You are viewing a plain text version of this content. The canonical link for it is here.
Posted to solr-user@lucene.apache.org by David '-1' Schmid <da...@uni-ulm.de> on 2019/02/15 15:14:13 UTC
Suggest Component, prefix match (sur-)name

Hello solr-users!

I'm a bit stumped and after some days of trial-and-error, I've come to
the conclusion that I cannot figure this out by myself.

Where I'm at:

Solr 7.7 in cloud mode:
- 3 shards,
- 1 replication factor,
- 1 shards per node,
- 3 nodes,
  - coordinated with external zookeeper
  - running on three different VMs

What I do:

I'm building a search backend for academic citations, one of the most
important data are the authors. They are stored as 

.. managed-schema:
. 
. <fieldType name="important_strings" class="solr.StrField"
.   sortMissingLast="true" docValues="true" indexed="true" stored="true"
.   multiValued="true"/>
. 
. <field name="author"    type="important_strings"/>
.

and a random sample from the relevant data:

 "author":["Stefan Diepenbrock", "Timo Ropinski", "Klaus H. Hinrichs"],


What I'd like to achieve:

I'd like to provide (auto-complete) suggestions based on the names.
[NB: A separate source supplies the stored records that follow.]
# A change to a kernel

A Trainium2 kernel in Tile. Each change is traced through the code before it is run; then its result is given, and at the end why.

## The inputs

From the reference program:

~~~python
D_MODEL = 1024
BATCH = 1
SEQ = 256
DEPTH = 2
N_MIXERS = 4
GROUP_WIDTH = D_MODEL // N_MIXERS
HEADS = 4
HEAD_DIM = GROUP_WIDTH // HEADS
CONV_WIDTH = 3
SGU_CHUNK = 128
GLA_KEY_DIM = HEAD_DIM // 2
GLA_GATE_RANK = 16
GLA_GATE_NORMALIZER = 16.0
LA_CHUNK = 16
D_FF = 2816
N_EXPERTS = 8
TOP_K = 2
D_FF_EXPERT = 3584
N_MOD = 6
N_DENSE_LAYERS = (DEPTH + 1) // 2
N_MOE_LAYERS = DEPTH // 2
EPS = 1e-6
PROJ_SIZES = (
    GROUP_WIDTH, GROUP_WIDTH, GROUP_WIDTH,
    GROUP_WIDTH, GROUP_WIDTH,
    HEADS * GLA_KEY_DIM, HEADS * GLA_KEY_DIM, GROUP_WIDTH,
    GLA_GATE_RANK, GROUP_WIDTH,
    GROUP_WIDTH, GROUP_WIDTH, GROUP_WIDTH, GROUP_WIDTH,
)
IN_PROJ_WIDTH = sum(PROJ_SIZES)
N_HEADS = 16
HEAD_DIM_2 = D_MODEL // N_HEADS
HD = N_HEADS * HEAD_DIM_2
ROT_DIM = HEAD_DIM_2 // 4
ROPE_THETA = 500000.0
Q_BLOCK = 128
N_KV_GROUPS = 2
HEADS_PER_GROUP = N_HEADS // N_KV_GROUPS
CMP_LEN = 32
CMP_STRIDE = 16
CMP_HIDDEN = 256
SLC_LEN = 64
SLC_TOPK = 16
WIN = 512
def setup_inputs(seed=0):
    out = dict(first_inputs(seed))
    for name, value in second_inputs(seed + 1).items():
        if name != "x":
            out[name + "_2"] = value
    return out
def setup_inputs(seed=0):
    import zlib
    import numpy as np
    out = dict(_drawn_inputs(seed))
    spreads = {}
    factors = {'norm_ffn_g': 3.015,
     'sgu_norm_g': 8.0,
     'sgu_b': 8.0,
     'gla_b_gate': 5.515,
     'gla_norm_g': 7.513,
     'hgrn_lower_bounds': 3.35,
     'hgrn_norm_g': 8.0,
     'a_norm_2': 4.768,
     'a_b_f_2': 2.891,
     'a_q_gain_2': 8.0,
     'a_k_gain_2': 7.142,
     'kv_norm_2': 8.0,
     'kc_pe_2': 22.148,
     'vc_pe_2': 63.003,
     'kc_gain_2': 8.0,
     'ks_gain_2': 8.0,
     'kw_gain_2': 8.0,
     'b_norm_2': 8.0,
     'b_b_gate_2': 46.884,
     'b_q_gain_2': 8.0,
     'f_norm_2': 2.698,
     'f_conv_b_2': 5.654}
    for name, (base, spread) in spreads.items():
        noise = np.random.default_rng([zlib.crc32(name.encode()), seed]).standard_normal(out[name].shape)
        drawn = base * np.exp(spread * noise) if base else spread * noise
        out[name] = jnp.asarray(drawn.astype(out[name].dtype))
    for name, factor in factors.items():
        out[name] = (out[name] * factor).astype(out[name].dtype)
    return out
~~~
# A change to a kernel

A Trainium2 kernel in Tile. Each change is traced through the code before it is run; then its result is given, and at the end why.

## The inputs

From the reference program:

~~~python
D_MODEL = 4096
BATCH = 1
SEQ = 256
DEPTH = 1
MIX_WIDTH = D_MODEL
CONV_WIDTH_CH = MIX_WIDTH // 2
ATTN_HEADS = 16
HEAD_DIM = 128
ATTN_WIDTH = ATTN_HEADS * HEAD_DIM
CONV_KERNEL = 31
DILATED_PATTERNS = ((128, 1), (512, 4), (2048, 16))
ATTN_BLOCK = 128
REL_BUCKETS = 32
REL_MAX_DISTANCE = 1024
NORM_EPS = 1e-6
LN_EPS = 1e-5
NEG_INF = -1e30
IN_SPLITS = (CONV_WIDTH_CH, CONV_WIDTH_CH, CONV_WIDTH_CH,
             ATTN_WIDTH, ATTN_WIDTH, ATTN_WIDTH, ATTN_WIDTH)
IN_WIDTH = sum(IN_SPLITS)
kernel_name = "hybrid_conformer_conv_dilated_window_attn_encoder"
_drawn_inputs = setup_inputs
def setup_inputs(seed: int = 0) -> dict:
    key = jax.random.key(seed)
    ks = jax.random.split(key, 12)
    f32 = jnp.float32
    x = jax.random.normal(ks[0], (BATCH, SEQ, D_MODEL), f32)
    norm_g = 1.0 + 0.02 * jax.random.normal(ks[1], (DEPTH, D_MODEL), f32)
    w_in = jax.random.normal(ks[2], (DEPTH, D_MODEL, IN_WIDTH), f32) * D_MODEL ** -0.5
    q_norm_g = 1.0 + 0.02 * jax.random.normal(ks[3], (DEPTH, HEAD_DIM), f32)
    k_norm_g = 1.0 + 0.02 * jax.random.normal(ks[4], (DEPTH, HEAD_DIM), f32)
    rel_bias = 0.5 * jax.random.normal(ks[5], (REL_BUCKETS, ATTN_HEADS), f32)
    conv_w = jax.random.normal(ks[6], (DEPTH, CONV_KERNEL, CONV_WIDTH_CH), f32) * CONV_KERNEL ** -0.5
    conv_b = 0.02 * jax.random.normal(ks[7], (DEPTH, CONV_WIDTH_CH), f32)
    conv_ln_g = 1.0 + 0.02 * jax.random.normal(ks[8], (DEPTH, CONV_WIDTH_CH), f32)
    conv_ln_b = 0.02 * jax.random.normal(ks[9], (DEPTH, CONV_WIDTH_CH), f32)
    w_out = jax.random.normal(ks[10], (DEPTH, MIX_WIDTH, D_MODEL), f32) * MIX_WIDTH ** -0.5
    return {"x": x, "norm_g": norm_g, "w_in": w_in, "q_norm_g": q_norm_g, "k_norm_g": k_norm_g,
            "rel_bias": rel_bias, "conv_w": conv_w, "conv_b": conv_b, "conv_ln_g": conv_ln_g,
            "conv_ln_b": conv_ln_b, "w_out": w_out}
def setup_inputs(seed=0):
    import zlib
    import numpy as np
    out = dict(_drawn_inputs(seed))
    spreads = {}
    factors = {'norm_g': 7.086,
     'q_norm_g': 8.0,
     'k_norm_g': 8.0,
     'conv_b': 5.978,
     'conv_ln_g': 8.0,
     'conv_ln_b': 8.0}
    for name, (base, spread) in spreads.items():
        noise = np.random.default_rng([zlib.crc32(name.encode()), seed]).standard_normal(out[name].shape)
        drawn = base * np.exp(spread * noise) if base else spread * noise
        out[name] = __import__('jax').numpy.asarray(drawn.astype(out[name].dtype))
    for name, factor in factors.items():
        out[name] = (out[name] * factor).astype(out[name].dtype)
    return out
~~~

Starting with the easy case:
----------------------------
Someone sends a query for
  'diepen'

I'd want to match case-insensitive on all authors having 'diepen' as
prefix in their (sur-)names.
In this example, matching
  'Stefan [Diepen]brock'

I got this working with defining a new field type for the suggester

.. managed-schema:
.
. <fieldType name="text_prefix" class="solr.TextField" positionIncrementGap="1000">
.   <analyzer type="index">
.     <tokenizer class="solr.LowerCaseTokenizerFactory"/>
.     <filter class="solr.EdgeNGramFilterFactory" minGramSize="3" maxGramSize="15" side="front"/>
.   </analyzer>
.   <analyzer type="query">
.     <tokenizer class="solr.LowerCaseTokenizerFactory"/>
.   </analyzer>
. </fieldType>
.

and using that in the searchComponent

.. solrconfig.xml:
.
. <searchComponent name="authorsuggest" class="solr.SuggestComponent">
.   <lst name="suggester">
.     <str name="name">default</str>
.     <str name="lookupImpl">AnalyzingInfixLookupFactory</str>
.     <str name="dictionaryImpl">DocumentDictionaryFactory</str>
.     <str name="field">author</str>
.     <str name="allTermsRequired">true</str>
.     <str name="highlight">true</str>
.     <str name="minPrefixChars">4</str>
.     <str name="suggestAnalyzerFieldType">text_prefix</str>
.     <str name="buildOnStartup">false</str>
.   </lst>
. </searchComponent>
.
. <requestHandler name="/authors" class="solr.SearchHandler" startup="lazy">
.   <lst name="defaults">
.     <str name="suggest">true</str>
.     <str name="suggest.count">10</str>
.   </lst>
.   <arr name="components">
.     <str>authorsuggest</str>
.   </arr>
. </requestHandler>
.

After building with
  curl 'http://localhost:8983/solr/dblp/authors?suggest.build=true'
this will yield someting along the lines of

.. curl 'http://localhost:8983/solr/dblp/authors?suggest.q=Diepen'           
. {
.   "suggest":{"default":{
.       "Diepen":{
.         "numFound":10,
.         "suggestions":[{
.             "term":"M. Diepenhorst",
.             "weight":0,
.             "payload":""},
.           {
.             "term":"Sjoerd Diepen",
.             "weight":0,
.             "payload":""},
.           {
.             "term":"Stefan Diepenbrock",
.             "weight":0,
.             "payload":""},
.           {
.            /* abbreviated */
.

This might all have worked out by accident.
So if you see something wierd: this is what I ended up with after
running against this wall, trying out different things.


Now the tricky part:
--------------------

If someone were to type two prefixes of an author's name:

  'Stef Diep' or 'Diep Stef'

I want to match these white-space seperated prefixes on all names of the
author and deliver the results were *both* prefixes match before the
others.

Because with this, curl yields:

.. curl 'http://localhost:8983/solr/dblp/authors?suggest.q=Stef%20Diep'
. {
.   "suggest":{"default":{
.       "Stef Diepen":{
.         "numFound":10,
.         "suggestions":[{
.             "term":"J. Gregory Steffan",
.             "weight":0,
.             "payload":""},
.           {
.             "term":"Stefano Spaccapietra",
.             "weight":0,
.             "payload":""},
.           {
.            /* abbreviated */
.

even, when providing the full name as "suggest.q=Stefan%20Diepenbrock".

Other stuff that's weird:
- I'm getting duplicates, like ten times the same name
- Suggester results are non-deterministic

These are not as important and I guess they due to running in
cloud-mode.

I've tried:
- reading
  - through some of the lucene JavaDocs, since the
    solr-ref-guide is a bit sparse on information about the variables.
  - the ref-guide, over and over
  - many blogs based on old Solr versions (ab)using spellcheck for
    suggestions,
  - and several other pages I found.
- other combinations of analyzers, tokenizers and filters
- other Dict and Lookup Implementations (the wrong ones?)

but no such luck.

I hope I did not leave anything relevant out.

regards,
-1